■ Task goal: Copy out each line of the data that holds the word "norms".

■ Extracted data entries:
== == ==

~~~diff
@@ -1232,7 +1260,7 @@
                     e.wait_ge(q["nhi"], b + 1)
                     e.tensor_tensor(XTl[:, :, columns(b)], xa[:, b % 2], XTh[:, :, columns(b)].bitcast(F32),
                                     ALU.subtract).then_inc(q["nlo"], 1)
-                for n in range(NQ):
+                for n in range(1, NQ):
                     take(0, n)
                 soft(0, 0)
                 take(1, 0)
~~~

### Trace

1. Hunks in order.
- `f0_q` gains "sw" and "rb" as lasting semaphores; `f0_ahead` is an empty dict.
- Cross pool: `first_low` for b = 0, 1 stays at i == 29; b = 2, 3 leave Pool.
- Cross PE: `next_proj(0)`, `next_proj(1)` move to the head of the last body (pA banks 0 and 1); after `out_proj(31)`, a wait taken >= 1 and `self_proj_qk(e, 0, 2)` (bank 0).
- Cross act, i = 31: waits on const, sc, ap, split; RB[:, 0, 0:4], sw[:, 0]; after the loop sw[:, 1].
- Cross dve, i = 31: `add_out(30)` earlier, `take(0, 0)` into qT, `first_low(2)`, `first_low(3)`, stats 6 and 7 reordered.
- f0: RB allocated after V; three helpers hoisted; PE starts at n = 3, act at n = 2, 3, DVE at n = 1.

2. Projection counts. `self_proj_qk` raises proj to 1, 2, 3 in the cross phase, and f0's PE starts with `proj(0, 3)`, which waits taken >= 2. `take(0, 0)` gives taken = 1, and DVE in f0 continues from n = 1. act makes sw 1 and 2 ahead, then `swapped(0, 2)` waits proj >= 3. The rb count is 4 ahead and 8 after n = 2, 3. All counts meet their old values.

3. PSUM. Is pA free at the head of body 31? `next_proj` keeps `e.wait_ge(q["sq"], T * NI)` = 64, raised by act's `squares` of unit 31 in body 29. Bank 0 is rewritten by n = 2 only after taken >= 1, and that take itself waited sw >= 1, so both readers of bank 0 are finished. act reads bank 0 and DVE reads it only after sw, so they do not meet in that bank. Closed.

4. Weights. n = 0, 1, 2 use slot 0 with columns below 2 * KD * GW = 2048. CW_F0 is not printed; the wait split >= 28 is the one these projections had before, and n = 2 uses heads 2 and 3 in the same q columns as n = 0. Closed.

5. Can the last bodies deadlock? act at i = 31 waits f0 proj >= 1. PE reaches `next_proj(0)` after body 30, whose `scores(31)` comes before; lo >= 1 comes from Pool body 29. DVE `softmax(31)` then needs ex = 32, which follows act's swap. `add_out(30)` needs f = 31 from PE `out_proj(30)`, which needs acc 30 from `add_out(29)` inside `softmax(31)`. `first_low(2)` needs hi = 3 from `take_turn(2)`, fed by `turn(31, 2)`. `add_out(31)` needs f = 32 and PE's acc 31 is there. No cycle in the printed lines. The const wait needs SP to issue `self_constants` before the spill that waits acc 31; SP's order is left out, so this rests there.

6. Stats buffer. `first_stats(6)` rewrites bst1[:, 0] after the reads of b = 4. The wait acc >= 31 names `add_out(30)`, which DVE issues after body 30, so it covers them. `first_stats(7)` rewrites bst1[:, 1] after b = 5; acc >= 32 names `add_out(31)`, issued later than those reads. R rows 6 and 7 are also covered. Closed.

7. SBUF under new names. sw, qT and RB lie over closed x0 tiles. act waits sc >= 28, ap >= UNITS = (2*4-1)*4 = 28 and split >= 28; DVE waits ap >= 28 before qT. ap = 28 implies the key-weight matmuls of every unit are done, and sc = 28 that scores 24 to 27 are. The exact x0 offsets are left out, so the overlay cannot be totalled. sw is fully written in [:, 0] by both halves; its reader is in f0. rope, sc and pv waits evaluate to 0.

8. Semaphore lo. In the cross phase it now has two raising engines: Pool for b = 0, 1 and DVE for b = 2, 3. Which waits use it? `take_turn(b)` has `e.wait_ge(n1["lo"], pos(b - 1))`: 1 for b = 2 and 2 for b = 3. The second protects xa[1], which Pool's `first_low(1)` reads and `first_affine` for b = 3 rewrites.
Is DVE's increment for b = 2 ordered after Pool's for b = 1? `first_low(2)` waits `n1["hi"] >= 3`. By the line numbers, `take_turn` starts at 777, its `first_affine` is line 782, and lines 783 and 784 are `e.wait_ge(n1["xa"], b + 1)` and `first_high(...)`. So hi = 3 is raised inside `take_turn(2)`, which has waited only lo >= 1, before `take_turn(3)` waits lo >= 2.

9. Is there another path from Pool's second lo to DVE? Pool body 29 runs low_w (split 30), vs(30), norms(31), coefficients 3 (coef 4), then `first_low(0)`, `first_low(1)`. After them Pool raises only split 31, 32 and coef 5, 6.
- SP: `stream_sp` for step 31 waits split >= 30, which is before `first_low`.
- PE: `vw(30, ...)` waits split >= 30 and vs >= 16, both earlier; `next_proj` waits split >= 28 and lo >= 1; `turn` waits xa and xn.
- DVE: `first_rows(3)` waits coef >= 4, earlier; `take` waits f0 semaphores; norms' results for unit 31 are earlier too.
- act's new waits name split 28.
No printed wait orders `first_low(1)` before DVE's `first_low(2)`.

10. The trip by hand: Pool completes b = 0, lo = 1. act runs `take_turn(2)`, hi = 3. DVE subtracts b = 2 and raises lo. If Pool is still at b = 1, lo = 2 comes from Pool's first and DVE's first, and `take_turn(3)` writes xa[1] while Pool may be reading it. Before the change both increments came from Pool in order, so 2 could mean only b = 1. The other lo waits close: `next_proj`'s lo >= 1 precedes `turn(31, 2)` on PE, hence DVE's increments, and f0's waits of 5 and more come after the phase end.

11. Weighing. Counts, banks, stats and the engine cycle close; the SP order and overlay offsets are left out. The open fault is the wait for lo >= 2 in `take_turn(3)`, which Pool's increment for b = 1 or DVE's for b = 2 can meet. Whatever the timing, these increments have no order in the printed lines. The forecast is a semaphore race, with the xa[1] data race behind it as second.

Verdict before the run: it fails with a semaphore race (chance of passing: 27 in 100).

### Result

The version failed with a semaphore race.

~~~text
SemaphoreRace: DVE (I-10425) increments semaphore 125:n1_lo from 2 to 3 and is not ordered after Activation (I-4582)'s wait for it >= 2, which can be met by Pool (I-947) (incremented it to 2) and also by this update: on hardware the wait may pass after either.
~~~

== == ==

■ Exercise result:
9. Is there another path from Pool's second lo to DVE? Pool body 29 runs low_w (split 30), vs(30), norms(31), coefficients 3 (coef 4), then `first_low(0)`, `first_low(1)`. After them Pool raises only split 31, 32 and coef 5, 6.
- DVE: `first_rows(3)` waits coef >= 4, earlier; `take` waits f0 semaphores; norms' results for unit 31 are earlier too.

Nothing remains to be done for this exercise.